Proteins Might Restore Damaged Sound-detecting Cells in the Ear

Using hereditary tools in mice, researchers at Johns Hopkins Medicine say they have determined a pair of proteins that exactly manage when sound-detecting cells, called hair cells, are born in the mammalian inner ear. The proteins, explained in a report published June 12 in eLife, may hold an essential to future treatments to restore hearing in individuals with permanent deafness.
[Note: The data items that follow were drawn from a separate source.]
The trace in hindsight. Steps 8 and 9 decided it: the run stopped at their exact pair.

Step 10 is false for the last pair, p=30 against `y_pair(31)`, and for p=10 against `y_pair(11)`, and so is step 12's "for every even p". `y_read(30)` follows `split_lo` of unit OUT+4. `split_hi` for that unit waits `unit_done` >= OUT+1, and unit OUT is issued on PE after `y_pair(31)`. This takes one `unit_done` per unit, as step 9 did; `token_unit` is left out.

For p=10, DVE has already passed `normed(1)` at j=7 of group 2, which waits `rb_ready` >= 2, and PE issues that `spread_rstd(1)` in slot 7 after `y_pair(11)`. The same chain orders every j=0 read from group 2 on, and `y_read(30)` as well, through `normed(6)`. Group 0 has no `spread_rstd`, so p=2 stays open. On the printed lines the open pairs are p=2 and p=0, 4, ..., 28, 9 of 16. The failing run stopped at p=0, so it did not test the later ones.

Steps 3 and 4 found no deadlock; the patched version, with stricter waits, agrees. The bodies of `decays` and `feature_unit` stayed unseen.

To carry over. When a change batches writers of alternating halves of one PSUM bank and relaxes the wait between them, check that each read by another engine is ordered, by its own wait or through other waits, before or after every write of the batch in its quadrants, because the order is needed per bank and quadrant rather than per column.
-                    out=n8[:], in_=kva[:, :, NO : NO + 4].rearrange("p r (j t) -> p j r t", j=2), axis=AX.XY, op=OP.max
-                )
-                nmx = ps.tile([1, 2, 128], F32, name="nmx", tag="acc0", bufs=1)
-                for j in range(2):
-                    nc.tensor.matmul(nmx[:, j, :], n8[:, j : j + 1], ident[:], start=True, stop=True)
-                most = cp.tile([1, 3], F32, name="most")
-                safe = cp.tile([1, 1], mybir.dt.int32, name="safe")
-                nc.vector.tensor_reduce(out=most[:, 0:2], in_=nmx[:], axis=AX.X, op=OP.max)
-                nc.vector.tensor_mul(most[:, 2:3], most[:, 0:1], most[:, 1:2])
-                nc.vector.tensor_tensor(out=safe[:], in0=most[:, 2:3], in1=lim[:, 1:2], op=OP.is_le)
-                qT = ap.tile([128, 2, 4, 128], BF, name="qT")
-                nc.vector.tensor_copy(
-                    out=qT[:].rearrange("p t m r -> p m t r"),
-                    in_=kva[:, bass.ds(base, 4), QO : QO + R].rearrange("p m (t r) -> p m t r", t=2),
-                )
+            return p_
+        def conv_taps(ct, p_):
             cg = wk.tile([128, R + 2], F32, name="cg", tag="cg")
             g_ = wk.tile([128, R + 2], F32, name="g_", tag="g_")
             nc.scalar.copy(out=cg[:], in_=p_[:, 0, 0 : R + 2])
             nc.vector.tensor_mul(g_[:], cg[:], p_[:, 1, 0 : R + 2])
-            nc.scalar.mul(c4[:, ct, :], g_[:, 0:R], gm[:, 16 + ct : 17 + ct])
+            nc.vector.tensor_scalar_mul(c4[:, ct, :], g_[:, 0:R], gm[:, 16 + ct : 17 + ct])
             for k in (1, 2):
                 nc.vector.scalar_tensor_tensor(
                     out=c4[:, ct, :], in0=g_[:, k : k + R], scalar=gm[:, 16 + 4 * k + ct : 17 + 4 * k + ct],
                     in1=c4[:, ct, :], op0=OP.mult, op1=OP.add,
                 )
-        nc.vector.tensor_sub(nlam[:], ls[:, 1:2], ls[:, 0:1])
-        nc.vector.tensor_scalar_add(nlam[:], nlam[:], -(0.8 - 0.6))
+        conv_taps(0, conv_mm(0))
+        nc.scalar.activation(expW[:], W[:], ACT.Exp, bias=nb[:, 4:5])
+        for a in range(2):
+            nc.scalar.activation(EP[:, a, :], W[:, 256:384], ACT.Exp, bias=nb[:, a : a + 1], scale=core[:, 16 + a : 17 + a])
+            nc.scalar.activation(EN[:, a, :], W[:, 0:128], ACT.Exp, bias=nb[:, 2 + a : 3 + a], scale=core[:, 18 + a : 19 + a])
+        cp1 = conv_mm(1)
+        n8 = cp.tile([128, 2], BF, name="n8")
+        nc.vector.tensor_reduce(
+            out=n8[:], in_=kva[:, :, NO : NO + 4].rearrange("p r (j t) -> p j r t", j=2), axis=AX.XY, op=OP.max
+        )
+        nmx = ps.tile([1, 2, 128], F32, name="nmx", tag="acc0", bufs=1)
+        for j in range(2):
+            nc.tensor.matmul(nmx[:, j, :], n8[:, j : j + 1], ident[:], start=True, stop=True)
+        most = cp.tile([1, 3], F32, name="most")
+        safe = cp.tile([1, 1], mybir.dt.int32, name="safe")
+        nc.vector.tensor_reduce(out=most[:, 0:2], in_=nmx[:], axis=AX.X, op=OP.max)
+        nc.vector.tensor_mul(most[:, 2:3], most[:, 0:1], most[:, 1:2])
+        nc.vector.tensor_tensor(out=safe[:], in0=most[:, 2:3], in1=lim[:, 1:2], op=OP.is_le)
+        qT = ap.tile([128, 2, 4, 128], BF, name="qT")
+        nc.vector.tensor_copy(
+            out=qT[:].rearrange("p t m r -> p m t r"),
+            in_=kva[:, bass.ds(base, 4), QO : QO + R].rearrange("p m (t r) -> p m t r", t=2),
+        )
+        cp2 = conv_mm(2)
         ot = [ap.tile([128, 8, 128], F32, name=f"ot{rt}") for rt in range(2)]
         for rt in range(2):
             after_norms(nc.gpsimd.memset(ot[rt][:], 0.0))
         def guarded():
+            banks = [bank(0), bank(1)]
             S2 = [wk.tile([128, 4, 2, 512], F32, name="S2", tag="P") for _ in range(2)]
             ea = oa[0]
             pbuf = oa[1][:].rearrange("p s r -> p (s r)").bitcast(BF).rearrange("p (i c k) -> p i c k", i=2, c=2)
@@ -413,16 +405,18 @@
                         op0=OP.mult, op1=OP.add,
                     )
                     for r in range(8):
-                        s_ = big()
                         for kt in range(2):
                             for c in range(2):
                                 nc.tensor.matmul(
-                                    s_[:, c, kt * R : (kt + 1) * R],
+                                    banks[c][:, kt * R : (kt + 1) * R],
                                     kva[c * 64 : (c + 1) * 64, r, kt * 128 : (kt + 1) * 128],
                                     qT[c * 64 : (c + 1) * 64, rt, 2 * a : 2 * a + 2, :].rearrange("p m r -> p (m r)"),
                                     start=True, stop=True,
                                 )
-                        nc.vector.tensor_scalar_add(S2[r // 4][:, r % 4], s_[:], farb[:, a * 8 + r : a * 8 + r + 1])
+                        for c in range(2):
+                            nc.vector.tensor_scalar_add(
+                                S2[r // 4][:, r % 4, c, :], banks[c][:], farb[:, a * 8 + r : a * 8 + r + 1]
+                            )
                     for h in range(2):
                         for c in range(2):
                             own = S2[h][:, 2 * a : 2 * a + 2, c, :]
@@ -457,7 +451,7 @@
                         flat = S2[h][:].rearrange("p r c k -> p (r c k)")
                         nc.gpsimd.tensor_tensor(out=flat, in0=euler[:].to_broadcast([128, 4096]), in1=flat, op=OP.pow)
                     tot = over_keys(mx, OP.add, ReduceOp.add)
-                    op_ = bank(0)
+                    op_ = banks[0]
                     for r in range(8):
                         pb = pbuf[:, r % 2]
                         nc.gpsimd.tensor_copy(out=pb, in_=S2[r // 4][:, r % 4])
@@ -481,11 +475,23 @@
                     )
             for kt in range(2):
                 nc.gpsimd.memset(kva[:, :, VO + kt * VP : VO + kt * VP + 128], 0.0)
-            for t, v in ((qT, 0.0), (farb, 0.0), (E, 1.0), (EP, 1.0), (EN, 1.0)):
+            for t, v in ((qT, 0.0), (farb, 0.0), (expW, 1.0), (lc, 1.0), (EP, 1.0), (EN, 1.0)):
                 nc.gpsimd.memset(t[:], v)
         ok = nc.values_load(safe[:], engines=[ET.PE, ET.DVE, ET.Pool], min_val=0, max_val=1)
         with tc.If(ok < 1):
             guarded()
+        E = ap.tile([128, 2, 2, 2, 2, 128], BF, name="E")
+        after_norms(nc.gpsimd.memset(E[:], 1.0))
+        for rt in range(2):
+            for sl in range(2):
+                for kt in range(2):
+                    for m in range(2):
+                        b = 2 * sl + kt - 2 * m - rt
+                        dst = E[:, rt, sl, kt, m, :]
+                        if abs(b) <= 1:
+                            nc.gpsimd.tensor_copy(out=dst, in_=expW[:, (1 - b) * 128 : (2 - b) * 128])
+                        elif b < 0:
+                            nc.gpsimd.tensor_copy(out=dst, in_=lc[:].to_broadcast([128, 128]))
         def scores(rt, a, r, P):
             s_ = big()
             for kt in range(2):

" Scientists in our field have actually long been looking for the molecular signals that activate the formation of the hair cells that pick up and transfer sound," says Angelika Doetzlhofer, Ph.D., associate teacher of neuroscience at the Johns Hopkins University School of Medicine. "These hair cells are a significant player in hearing loss, and understanding more about how they establish will assist us determine methods to change hair cells that are damaged."

In order for mammals to hear, sound vibrations travel through a hollow, snail shell-looking structure called the cochlea. Lining the within the cochlea are two kinds of sound-detecting cells, inner and external hair cells, which communicate sound information to the brain.

An estimated 90% of genetic hearing loss is triggered by problems with hair cells or damage to the auditory nerves that link the hair cells to the brain. Deafness due to exposure to loud noises or certain viral infections develops from damage to hair cells. Unlike their counterparts in other mammals and birds, human hair cells can not regrow. So, when hair cells are damaged, hearing loss is likely permanent.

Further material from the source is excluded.